God liet me zien dat ik mijn schoonheid bepaalde aan de hand van de maatstaven die in onze cultuur golden, maar dat is een pad van gebondenheid en pijn, omdat het schoonheidsideaal continu verandert. Wist je dat rond 1900 het ideale lichaamstype een smalle taille in combinatie met grote borsten was? Daarom droegen vrouwen korsetten en lieten ze ribben verwijderen, zodat hun taille kon worden omvat door mannenhanden. In de jaren '20 van de vorige eeuw was het ideale lichaamstype anders: mager als een lat, kleine borsten, zwartgemaakte ogen (met houtskool) en het haar in de krul. In de jaren '80 draaide het om fit zijn, spandex sportoutfits en Jane Fonda en het ideale lichaamstype werd strak en gespierd. 'Ideale schoonheid' verandert continu: een geprononceerde rug, enorm lange wimpers, dikke wenkbrauwen in plaats van die super dunne van tien jaar geleden. We kunnen onze hoop op schoonheid niet laten afhangen van onze cultuur, want die is zo veranderlijk.
We moeten luisteren naar de God die ons heeft geschapen als het gaat om was mooi is.
De cultuur stelt: Je moet de juiste kleding hebben en je make-up moet perfect zijn.
God zegt: Jouw schoonheid zit niet van buiten, zoals je kapsel of je sieraden of je kleding.

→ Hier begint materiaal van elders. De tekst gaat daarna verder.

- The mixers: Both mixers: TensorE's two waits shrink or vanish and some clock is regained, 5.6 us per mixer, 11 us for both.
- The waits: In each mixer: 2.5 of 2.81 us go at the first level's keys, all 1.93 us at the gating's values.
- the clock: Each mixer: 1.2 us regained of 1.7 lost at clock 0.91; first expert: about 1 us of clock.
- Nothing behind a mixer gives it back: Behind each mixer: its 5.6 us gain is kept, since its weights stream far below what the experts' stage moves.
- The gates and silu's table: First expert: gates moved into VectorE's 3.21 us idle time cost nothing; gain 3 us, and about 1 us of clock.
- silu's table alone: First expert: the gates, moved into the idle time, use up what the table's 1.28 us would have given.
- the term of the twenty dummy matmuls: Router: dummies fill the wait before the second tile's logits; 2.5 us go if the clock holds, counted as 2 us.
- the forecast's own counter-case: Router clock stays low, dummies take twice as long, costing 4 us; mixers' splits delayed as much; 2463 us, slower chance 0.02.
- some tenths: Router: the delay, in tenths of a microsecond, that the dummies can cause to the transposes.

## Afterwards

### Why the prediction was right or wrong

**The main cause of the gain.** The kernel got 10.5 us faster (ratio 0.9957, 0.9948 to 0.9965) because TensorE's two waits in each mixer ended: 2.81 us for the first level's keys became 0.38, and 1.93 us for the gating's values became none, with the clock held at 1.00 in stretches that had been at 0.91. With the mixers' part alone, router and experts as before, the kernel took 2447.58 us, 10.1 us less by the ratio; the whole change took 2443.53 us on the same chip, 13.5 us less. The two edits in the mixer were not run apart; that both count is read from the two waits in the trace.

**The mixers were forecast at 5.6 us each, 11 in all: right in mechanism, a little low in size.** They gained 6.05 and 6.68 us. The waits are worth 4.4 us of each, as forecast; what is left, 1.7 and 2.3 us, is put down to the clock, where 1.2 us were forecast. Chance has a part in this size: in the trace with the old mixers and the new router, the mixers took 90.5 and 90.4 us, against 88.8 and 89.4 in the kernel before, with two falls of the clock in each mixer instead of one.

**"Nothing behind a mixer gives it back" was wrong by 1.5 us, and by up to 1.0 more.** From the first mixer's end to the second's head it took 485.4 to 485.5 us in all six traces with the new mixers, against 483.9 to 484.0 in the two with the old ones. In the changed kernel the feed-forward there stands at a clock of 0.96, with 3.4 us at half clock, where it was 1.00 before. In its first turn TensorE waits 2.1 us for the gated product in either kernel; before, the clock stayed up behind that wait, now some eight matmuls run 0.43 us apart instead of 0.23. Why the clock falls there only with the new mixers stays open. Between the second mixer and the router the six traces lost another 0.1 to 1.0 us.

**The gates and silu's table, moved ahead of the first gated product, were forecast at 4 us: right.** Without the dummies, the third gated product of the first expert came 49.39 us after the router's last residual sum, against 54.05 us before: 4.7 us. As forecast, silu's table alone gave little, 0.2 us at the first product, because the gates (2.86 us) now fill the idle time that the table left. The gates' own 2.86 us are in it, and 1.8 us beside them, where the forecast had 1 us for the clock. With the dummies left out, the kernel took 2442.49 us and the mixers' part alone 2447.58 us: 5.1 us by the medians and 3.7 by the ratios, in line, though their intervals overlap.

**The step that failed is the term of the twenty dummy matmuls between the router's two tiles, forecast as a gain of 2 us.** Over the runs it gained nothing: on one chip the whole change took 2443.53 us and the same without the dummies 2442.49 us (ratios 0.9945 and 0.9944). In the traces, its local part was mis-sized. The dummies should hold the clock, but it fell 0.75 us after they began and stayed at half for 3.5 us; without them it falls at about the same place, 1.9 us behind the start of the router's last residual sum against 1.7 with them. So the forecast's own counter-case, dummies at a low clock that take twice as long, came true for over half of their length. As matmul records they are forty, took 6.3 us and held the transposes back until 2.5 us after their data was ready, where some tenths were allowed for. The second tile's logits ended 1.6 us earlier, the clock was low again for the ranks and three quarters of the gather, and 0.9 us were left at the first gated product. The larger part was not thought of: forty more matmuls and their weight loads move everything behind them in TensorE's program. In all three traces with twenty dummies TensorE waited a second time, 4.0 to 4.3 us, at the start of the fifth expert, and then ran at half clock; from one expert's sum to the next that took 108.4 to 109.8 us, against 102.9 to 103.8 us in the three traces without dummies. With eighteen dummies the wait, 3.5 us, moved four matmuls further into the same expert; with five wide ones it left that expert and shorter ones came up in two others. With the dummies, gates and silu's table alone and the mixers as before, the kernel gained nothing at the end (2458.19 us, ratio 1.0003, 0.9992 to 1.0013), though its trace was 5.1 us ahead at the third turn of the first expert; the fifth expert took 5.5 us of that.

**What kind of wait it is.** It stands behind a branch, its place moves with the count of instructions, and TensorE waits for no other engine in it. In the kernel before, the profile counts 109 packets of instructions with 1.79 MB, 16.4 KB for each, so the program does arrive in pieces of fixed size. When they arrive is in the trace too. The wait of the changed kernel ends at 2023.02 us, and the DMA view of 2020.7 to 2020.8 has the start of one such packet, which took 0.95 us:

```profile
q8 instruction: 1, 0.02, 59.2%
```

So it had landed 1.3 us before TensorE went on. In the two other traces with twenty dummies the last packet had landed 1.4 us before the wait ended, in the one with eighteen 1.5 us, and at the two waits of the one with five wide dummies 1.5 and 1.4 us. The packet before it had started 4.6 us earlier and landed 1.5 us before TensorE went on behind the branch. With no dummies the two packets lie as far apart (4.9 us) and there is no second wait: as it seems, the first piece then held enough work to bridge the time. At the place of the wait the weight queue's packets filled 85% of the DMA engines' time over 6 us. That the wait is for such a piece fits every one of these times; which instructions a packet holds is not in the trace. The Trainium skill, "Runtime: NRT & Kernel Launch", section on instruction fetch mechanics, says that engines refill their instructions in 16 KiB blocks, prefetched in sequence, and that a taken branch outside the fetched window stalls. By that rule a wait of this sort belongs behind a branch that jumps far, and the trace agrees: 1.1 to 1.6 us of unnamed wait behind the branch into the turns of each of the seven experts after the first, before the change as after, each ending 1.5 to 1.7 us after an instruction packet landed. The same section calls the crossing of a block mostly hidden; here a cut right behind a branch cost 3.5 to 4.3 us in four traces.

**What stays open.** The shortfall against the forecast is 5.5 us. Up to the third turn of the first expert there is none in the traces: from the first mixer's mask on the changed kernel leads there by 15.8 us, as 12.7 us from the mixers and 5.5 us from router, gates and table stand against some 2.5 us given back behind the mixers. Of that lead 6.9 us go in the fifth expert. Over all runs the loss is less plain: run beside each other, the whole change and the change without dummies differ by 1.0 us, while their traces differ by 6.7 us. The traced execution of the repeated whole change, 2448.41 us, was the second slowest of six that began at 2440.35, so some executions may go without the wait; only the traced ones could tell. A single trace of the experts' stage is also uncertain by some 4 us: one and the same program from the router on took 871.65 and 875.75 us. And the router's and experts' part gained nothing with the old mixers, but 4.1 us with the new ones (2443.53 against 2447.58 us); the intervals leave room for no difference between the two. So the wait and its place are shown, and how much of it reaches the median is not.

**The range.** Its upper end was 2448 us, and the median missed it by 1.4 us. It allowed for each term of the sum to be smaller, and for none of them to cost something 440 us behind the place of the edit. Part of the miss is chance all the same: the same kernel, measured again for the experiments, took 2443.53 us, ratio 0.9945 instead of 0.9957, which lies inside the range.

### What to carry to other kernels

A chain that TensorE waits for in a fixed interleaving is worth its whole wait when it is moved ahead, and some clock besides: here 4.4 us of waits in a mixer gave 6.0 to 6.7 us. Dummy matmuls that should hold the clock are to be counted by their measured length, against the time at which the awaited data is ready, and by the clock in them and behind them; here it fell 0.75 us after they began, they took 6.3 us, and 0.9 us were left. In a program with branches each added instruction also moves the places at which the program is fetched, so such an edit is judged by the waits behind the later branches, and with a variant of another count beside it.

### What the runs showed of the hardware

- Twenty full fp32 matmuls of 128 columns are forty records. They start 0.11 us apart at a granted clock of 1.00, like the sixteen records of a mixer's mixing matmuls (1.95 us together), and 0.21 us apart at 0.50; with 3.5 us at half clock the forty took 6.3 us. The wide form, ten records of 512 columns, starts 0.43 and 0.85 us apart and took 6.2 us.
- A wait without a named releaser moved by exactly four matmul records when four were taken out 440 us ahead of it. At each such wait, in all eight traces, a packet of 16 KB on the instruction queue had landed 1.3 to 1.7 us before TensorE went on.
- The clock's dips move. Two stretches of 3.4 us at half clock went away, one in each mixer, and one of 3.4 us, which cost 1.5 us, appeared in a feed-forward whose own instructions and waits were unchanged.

Het gaat om je innerlijk, de nooit verwelkende schoonheid van een zachtmoedige en stille geest en dat is van grote waarde in Gods ogen (1 Petrus 3:3-4).
De cultuur stelt: Je uiterlijke schoonheid is het allerbelangrijkst.
God zegt: Bevalligheid is bedrieglijk en schoonheid vergankelijk, een vrouw die de HEERE vreest, die zal geprezen worden (Spreuken 31:30).
De cultuur stelt: Je moet een platte buik hebben en strakke armen.
God zegt: Want de oefening van het lichaam is van weinig nut, maar de godsvrucht is nuttig voor alle dingen, omdat zij de belofte van het tegenwoordige en van het toekomende leven heeft (1 Timotheüs 4:8).
Schoonheidsidealen veranderen, maar Gods woord blijft altijd hetzelfde. We moeten onze ideeën over schoonheid van onze Maker krijgen en niet van onze cultuur. Als we dat doen, vinden we rust en vrijheid en dan zijn we in staat om Zijn pracht te laten zien door de lichamen die Hij heeft geschapen tot Zijn eer. Laten we onthouden dat we een meesterwerk zijn en dat we mooi zijn omdat onze Schepper alleen maar mooie dingen maakt. Streef het na om te groeien in blijvende schoonheid.